A l'UMP, la première réaction à cette annonce surprise est venue de Jacques Myard, député membre de la commission des Affaires étrangères : "La diplomatie en direct est quelque chose à ne pas faire". Oubliant un peu vite que l'initiative Hollande-Merkel rappelle très fortement celle, en 2008, d'un certain... Nicolas Sarkozy. Au moment de l’invasion russe en Géorgie, le Président de l'époque – qui présidait alors l'Union européenne – s'était en effet rendu en personne à Tbilissi et Moscou pour jouer les médiateurs.

"En d'autres temps, lors de la guerre de Géorgie..."
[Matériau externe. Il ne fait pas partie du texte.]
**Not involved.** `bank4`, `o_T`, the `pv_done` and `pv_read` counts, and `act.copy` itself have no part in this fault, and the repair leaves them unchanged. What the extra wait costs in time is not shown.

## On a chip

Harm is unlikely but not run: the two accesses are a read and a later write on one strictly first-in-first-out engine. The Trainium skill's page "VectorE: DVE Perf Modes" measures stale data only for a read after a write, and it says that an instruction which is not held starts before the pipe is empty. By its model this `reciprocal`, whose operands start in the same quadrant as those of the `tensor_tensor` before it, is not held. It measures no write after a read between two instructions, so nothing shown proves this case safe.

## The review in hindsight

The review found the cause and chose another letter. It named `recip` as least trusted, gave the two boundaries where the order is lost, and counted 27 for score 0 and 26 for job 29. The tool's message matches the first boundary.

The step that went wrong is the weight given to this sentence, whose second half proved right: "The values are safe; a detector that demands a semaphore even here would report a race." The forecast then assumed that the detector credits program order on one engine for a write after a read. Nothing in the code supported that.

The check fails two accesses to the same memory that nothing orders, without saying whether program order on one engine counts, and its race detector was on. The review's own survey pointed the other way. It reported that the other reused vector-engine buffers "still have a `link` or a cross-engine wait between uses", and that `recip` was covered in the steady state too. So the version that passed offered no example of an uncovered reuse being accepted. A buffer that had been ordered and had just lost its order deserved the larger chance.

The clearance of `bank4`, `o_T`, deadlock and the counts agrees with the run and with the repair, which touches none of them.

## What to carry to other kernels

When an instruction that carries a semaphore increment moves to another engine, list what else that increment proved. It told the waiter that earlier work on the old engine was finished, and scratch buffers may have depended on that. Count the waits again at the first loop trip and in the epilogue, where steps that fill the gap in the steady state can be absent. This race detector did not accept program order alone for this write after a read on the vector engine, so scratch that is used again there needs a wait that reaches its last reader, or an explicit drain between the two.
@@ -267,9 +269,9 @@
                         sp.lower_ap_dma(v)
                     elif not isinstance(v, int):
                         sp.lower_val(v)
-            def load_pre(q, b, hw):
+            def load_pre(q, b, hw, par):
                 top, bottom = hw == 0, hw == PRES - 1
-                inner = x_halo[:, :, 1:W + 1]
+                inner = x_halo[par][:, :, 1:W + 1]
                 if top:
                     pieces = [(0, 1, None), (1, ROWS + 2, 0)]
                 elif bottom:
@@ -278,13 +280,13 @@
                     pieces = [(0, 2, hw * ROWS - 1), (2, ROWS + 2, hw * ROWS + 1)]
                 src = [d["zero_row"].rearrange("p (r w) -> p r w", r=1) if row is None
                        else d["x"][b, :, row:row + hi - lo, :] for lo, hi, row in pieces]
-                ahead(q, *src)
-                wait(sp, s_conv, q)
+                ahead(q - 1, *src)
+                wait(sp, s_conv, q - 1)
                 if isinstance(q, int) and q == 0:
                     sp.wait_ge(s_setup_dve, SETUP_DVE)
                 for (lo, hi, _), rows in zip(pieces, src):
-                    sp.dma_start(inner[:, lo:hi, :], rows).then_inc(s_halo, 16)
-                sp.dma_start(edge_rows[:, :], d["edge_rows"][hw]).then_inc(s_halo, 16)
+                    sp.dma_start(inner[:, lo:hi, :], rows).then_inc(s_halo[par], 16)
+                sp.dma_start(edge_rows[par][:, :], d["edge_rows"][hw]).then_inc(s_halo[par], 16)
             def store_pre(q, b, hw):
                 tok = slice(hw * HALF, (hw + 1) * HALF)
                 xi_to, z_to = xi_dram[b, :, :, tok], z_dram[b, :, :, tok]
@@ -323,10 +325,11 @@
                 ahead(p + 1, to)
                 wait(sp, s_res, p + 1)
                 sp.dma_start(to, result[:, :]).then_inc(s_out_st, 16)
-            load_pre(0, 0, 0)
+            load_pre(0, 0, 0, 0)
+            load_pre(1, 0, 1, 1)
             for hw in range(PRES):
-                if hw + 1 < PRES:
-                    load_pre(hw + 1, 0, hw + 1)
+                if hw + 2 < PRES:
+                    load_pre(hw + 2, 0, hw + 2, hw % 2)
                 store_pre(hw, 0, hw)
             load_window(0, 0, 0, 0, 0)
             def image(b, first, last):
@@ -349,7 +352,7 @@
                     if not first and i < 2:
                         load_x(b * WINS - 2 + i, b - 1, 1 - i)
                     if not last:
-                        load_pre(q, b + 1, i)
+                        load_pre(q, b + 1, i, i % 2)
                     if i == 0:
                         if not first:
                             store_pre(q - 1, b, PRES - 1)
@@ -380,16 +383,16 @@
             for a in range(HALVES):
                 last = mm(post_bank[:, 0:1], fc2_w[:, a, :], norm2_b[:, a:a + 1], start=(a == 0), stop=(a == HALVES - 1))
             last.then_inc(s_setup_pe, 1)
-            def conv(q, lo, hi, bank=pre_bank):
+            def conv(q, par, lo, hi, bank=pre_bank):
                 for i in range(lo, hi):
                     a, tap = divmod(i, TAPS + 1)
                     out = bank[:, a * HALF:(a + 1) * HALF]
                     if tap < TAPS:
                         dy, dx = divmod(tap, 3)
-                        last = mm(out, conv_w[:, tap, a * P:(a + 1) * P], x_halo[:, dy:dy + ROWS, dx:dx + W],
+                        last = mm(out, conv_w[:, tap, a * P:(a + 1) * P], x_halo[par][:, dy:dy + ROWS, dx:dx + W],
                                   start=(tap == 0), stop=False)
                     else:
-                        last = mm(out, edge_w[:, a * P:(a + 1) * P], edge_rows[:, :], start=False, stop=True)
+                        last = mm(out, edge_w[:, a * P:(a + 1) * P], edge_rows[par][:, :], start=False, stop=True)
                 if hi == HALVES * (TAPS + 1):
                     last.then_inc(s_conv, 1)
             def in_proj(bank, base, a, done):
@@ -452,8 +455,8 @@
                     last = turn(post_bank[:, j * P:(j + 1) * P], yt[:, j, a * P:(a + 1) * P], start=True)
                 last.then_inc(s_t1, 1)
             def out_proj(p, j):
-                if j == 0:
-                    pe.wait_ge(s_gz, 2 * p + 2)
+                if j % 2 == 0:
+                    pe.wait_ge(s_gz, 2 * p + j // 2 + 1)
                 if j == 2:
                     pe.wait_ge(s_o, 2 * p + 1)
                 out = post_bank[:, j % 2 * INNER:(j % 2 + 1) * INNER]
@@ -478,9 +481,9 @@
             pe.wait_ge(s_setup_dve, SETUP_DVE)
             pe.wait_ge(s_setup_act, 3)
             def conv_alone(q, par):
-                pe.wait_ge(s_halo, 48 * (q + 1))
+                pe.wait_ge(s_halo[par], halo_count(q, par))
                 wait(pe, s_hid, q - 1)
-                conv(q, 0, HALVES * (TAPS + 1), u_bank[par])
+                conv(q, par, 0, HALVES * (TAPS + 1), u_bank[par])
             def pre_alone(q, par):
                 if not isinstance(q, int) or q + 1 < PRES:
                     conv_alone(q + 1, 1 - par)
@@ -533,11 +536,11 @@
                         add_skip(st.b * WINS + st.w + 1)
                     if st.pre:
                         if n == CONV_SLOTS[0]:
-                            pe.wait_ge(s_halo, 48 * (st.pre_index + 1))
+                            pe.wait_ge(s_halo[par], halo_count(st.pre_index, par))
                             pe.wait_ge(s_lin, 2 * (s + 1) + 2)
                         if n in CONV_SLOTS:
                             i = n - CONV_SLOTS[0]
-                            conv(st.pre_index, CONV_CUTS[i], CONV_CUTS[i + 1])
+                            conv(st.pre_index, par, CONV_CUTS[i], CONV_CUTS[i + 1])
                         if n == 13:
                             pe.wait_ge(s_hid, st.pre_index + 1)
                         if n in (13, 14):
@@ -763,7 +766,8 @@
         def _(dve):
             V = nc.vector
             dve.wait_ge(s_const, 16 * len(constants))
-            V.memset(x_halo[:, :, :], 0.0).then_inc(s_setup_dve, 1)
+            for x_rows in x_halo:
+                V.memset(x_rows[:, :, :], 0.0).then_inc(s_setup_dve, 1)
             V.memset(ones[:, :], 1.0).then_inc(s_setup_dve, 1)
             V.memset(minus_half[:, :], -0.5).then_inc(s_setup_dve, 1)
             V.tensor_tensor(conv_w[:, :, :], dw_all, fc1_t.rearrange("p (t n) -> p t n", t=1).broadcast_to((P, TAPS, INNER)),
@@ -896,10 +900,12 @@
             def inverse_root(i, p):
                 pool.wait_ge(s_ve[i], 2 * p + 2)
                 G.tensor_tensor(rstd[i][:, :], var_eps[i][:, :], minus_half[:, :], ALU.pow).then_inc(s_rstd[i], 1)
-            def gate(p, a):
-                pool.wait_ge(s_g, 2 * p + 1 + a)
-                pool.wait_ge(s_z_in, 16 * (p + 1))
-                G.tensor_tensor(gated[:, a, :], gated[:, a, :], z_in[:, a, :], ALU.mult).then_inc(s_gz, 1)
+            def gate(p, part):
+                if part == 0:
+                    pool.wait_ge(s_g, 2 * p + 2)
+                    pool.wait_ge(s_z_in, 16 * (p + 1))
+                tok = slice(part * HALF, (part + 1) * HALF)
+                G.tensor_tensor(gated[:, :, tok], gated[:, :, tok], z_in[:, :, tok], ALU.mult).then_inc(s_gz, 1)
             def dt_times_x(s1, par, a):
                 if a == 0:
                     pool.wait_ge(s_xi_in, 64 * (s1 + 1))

Une diplomatie en direct, donc, dont se vante d'ailleurs Pierre Lellouche, le député UMP chargé des relations internationales à l'UMP, dans un communiqué . Regrettant le "temps perdu par un président de la République qui a, pendant toute la première partie de son quinquennat, ignoré tout dialogue avec Moscou", il souhaite néanmoins que "cette démarche aboutisse à un cessez-le-feu immédiat et une sortie de crise politique". Et la compare au passage avec l'action de son prédécesseur : "En d'autres temps, lors de la guerre de Géorgie, l'action immédiate du Président Sarkozy au tout début des hostilités avait permis un règlement de la crise en évitant de terribles dommages, comme ceux qui se sont abattus sur la population civile ukrainienne dans la région du Donbass".

Mais là encore, la droite semble omettre un détail : certes, l'initiative sarkozyenne avait contribué à apaiser le conflit, en aboutissant le 12 août 2008 à un accord de cessez-le-feu. Mais le volet politique de cet accord n'a jamais été respecté : aujourd'hui encore, Tbilissi doit composer avec deux provinces séparatistes, l’Abkhazie et l’Ossétie du Nord, dont Moscou a unilatéralement reconnu l'indépendance et ne s'est jamais retiré. Nicolas Sarkozy avait d'ailleurs dû le reconnaître quand il était retourné en Géorgie, trois ans plus tard : "A rebours des engagements pris, d'importantes forces militaires (russes, ndlr) restent stationnées (en Géorgie, ndlr)".

"L'intégrité territoriale de l'Ukraine", c'est justement le fondement de la proposition franco-allemande de règlement du conflit russo-ukrainien, a expliqué François Hollande. Un texte en ce sens doit donc être présenté jeudi après-midi au président ukrainien Petro Porochenko, avant d'être soumis dans la foulée au président russe Vladimir Poutine, vendredi à Moscou. "Il y a un risque qu'il se retrouve avec Angela Merkel devant un échec, c'est-à-dire qu'ils n'arrivent pas à convaincre les uns et les autres", a prédit Jacques Myard à l'UMP. Une issue que François Hollande a lui-même envisagée lors de sa conférence de presse : conscient que "l'option de la diplomatie ne peut être prolongée indéfiniment" et qu'elle "n'est pas sûre de réussir", il a lancé : "Si nous échouons (…) il ne sera pas dit que nous n’avons pas tout entrepris pour préserver la paix". Tombant au moins d'accord avec l'UMP sur ce point : cette initiative est celle de la "dernière chance".